Investigating structural mechanics of ligated DNA crystals via molecular dynamics simulation

DNA nanotechnology is a rapidly advancing field that utilizes the base-pairing properties of DNA molecules to create arbitrary nanostructures with exceptional precision and programmability. Through different techniques such as tile-based assembly, DNA origami, and DNA bricks, a wide range of static and dynamic constructs have been developed for drug delivery systems, biosensors, and nanomachines. Among these, DNA crystals, periodic lattices formed by assembling DNA motifs through sticky-end cohesion, are particularly unique, as they can grow to sizes exceeding 100 µm. Unlike smaller nanostructures, which are often unsuitable for mechanical studies due to their small dimension, macroscopic DNA crystals provide an ideal platform to study structural properties and deformation behaviors of DNA assemblies.

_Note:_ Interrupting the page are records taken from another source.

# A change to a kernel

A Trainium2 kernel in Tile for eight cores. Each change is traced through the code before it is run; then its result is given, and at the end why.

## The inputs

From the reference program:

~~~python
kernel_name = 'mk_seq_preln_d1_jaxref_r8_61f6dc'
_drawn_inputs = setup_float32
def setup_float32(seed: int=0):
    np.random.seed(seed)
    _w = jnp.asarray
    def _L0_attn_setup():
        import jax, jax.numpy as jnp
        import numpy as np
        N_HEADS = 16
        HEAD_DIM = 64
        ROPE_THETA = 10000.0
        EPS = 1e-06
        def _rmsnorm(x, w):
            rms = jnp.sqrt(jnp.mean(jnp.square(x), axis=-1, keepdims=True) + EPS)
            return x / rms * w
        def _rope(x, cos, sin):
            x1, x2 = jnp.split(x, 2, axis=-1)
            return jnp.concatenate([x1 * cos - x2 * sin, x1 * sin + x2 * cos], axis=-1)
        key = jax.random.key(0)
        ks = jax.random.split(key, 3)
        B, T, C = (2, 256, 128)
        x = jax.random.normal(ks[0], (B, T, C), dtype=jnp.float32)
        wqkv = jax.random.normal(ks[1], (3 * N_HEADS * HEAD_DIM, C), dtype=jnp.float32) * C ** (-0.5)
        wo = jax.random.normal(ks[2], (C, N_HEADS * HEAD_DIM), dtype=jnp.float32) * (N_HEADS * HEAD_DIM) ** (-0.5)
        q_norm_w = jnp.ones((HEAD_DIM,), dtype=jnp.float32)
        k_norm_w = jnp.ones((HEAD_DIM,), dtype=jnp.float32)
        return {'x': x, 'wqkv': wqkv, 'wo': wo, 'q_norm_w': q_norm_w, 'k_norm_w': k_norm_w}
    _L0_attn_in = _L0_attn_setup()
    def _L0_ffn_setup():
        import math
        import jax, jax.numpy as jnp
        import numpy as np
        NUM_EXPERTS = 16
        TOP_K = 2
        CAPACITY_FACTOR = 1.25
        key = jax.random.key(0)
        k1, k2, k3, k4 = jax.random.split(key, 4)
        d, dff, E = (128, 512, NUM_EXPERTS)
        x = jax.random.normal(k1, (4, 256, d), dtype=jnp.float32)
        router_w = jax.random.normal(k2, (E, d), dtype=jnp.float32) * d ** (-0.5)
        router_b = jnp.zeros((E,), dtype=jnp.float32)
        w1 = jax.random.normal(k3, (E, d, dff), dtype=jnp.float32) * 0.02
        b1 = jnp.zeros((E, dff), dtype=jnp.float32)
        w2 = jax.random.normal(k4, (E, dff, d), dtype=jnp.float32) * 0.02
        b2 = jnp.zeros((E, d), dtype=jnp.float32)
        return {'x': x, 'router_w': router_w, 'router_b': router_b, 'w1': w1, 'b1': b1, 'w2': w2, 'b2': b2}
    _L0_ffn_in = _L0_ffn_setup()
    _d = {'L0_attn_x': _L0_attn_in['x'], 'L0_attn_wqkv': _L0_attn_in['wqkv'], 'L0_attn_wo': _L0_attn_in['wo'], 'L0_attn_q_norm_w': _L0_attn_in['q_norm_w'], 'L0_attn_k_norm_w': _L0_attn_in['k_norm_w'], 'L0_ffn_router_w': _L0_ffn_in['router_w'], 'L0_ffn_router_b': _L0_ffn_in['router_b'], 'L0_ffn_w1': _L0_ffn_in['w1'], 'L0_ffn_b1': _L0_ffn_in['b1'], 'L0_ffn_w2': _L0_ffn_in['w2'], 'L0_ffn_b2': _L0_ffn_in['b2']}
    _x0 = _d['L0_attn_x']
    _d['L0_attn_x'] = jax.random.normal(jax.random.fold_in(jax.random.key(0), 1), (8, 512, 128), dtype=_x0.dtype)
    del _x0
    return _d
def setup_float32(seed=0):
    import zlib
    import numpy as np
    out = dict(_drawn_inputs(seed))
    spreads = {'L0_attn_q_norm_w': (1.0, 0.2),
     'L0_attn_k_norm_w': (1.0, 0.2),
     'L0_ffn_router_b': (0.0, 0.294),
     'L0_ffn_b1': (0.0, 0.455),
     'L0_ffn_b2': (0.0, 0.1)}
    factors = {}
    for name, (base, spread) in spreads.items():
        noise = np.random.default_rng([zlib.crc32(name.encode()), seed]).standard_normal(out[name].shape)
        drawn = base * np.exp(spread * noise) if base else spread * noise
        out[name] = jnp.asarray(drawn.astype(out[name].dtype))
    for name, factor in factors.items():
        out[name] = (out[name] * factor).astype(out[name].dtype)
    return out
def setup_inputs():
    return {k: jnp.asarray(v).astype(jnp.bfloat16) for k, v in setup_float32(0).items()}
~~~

This thesis uses coarse-grained molecular dynamics (MD) simulations to investigate the structural mechanics of DNA crystals made of tensegrity triangle motifs with different ligation patterns. Coarse-grained models simplify groups of atoms into single particles, enabling the simulation of large and complex systems with a reasonable amount of computational time. This approach is well-suited for investigating the properties of large crystal structures. Here, we approximated DNA crystals using 5´5´5 motifs (a total of 125 units) on oxDNA, an open-source coarse-grained simulation platform based, and examined four distinct ligation patterns: full ligation, major direction ligation, connector ligation, and in-plane ligation. Tensile forces were applied along one axial direction and resulting deformation behaviors were analyzed in detail.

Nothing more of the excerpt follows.